I have experience with “-omic” and epidemiogical data including next generation sequencing (whole exome, whole genome and RNA-sequencing), microarrays, mass spectrometry-based proteomic studies, genetic screens, and chemical-genetic studies. The analysis of these datasets has beeen towards different research and clinical end-points including markers for risk, prognosis and patient benefit to therapy.
I offer services for
- statistics of data quality control, normalization and preprocessing (next generation sequencing, microarrays or other screens),
- supervised class distinction-based analyses: e.g. comparisons of 2 or more groups (parameteric or non-parametric, multiple testing corrections etc.),
- unsupervised class discovery analyses e.g. clustering techniques, probablistic approaches, and downstream cluster reliability indices,
- patient subtyping approaches,
- time-series analyses,
- clinical trials, experimental or observational studies,
- biomarker discovery and measurement of performance/applicability (e.g. accuracy, hazard ratios, etc.),
- survival analyses,
- machine learning for the development of multivariate classifiers (e.g. Naive Bayes’ classifiers, Bayesian networks, Support Vector Machines etc.)

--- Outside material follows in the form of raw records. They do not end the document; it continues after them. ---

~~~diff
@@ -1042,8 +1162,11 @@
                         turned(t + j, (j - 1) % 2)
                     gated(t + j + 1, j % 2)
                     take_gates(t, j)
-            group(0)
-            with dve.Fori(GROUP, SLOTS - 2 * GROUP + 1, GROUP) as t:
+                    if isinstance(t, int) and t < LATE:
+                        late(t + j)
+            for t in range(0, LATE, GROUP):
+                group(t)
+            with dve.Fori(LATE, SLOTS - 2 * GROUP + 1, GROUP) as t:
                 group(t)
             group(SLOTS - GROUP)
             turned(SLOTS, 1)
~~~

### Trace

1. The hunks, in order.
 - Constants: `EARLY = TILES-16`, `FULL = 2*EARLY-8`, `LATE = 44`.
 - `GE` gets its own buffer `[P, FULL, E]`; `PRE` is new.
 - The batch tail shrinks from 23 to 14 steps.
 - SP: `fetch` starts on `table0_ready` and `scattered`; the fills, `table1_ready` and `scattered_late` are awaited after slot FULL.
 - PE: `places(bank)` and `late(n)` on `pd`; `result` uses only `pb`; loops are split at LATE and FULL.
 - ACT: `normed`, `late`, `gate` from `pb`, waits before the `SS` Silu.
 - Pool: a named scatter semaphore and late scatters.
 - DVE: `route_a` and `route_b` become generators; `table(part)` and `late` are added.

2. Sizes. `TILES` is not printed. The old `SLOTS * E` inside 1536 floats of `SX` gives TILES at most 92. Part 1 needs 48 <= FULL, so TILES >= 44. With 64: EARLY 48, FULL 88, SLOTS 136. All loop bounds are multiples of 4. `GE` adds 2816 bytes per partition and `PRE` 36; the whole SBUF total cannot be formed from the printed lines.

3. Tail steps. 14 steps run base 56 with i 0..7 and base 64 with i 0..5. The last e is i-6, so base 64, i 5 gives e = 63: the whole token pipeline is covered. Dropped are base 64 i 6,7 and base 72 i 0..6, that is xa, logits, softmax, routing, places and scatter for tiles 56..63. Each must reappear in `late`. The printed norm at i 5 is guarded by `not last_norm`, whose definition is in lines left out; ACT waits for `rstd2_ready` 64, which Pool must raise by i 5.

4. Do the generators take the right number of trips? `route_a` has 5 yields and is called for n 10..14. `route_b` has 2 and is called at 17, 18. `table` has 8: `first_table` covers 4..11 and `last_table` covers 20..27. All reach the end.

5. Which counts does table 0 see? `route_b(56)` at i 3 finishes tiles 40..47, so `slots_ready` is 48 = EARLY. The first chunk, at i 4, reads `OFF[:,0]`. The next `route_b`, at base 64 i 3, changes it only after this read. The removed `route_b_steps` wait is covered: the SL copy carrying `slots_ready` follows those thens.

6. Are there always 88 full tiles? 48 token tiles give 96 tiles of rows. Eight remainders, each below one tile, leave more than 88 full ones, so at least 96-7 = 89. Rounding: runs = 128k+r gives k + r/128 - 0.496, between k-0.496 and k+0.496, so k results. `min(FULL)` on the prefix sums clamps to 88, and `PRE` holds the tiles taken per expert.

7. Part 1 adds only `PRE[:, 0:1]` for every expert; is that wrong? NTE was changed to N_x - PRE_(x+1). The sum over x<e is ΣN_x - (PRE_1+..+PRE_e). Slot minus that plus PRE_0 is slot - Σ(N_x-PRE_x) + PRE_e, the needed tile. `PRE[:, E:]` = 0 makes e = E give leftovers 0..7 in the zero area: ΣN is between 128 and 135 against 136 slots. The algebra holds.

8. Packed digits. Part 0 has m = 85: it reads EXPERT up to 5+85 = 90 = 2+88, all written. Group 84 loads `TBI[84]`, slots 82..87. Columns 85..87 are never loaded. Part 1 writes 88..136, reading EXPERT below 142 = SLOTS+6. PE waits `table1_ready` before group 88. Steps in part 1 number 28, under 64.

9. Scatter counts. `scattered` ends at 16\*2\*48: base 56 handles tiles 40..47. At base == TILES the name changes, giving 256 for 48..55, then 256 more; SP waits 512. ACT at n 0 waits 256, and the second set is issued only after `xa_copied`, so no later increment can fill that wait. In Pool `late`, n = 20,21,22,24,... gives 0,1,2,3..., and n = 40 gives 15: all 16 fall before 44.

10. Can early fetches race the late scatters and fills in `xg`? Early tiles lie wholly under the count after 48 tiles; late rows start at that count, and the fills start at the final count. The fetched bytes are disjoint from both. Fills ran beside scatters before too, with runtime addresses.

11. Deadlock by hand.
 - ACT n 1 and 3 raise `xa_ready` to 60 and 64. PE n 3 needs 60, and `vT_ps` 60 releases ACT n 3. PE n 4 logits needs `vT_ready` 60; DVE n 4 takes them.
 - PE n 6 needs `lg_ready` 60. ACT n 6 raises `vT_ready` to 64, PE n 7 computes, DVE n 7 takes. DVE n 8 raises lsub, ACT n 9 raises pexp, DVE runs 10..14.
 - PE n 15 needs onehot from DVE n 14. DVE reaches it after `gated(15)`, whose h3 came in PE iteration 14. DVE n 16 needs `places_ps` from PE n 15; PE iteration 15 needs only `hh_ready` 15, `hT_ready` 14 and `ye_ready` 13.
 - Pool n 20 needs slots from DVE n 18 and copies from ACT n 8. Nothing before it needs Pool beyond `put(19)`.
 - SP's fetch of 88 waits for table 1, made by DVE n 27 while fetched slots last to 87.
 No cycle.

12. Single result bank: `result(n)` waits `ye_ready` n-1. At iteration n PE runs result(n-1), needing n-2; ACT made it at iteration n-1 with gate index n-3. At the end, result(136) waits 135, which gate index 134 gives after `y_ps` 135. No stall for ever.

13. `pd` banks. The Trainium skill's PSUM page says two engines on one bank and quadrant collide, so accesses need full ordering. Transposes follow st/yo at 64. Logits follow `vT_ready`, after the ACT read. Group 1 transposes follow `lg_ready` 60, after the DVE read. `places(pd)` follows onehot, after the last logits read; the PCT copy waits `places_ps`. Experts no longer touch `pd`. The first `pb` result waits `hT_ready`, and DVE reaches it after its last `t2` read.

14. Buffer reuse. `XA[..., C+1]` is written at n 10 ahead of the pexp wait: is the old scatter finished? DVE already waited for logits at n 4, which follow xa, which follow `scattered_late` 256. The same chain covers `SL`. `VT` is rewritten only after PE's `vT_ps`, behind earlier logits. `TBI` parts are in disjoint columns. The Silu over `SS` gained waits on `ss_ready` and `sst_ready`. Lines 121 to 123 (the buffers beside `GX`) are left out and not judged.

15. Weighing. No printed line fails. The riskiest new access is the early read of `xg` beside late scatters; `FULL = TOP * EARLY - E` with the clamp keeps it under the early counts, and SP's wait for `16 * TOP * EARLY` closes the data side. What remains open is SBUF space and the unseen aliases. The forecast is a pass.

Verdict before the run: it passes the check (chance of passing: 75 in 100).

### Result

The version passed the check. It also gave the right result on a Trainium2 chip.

- approaches based on expectation maximization such as Hidden Markov Models,
- pathway analyses (e.g. via GO, GSEA, globaltest or other approaches),
- network and systems biology analyses,
- development of data analysis pipelines (e.g. via Galaxy),
- development of web application for interactive exploration of results,
- data visualization, and
- production of study reports as well as statistical summaries.
This list is not exhaustive, and in general, I can provide support for most bioinformatic tools and databases, or can assist you to understand specific tools of interest.